This may be old for some

Retailer's image problem: Racism
Joan Ryan
Tuesday, December 9, 2003
©2003 San Francisco Chronicle

URL: sfgate.com/article.cgi?file=/chronicle/archive/2003/12/09/BAGEM3J5H01.DTL

I didn't get her name, but I'm guessing Brittany or Jordan. She was standing at the check-out counter yesterday of the Abercrombie & Fitch store at the San Francisco Center on Market Street. She was blond, thin and wearing a spaghetti-strap camisole and a cutoff-jeans miniskirt low enough on her hips to reveal the waistband of her Abercrombie & Fitch long johns.

"Can I help you?''

"I'd like to apply for job,'' I said.

"Oh,'' she said, momentarily flustered. "You want to check on an application?''

"No, I'd like an application.''

She handed me the form, then at my request left to fetch the manager. Huge photographs of fresh-faced blonds covered the walls. As I waited, two actual fresh-faced blond employees, trying not to be obvious, peeked around the wall to take a look at me for themselves.

Word had spread: A middle-aged woman in a turtle-neck and slacks was asking for an application. To work here. With us. I must have seemed to them like a slab of headcheese trying to sneak on to a plate of petits fours.

The fresh-faced blond manager couldn't have been nicer. He said all the right things: The store was always looking for good people, so drop off the finished application any time.

But I haven't turned in the application. I don't need another job, and I know -- and the surely manager knows -- I don't embody the carefully and expensively created A&F persona.

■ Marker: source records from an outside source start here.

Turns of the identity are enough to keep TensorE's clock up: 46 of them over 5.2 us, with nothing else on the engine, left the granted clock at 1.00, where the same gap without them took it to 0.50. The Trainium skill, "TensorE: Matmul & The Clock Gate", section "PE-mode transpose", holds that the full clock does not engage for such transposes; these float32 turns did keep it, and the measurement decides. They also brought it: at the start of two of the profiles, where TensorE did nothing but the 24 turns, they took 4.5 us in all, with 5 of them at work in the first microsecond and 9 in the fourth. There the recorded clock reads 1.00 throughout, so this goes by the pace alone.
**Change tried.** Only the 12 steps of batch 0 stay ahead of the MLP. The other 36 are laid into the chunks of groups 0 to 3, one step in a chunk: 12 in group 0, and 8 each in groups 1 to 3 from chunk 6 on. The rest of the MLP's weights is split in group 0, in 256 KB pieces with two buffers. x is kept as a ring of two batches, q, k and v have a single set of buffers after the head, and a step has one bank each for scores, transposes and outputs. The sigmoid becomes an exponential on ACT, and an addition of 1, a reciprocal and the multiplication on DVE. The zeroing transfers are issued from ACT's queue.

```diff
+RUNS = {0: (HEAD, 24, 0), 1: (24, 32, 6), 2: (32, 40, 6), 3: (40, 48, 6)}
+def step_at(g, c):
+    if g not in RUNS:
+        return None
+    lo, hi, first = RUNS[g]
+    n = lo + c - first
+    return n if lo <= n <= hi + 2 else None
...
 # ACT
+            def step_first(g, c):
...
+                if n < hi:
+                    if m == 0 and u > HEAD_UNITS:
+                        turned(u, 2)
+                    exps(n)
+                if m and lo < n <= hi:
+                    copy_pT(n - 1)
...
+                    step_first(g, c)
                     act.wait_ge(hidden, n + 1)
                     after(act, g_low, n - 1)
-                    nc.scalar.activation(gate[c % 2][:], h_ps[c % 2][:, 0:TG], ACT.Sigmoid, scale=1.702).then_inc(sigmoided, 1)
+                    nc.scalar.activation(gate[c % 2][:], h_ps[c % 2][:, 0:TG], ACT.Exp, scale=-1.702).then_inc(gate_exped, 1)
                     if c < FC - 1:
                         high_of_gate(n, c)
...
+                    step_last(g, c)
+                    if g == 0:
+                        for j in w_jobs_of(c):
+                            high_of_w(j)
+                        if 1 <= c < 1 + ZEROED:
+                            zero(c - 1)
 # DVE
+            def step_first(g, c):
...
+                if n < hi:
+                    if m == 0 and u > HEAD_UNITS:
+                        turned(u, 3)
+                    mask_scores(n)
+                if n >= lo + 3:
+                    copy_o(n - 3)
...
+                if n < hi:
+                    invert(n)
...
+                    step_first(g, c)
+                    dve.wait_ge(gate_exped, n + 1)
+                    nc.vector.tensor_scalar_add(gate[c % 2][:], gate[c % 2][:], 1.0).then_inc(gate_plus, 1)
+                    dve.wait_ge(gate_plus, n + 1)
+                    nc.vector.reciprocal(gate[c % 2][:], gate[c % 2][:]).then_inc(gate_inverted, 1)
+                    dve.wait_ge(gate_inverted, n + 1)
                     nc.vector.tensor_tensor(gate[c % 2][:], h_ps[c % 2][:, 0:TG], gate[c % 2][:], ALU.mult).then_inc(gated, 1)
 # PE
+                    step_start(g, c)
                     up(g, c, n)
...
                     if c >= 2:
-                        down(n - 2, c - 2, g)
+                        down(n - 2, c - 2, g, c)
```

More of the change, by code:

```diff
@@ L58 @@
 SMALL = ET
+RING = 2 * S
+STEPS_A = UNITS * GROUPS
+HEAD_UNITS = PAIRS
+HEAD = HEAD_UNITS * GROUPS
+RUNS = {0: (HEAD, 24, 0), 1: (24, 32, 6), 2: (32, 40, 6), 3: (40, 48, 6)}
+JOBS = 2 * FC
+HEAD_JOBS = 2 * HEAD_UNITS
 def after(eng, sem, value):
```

Neither, apparently, do young minority applicants, according to a class- action suit filed against the 602-store chain. The plaintiffs claim Abercrombie & Fitch discriminates against minorities by pressuring stores to hire sales associates who fit the "A&F look,'' which from their catalogs, advertisements and looping videos in their stores, is white, young and preferably blond. The plaintiffs claim they were denied jobs or squeezed out of jobs because of their race or ethnicity.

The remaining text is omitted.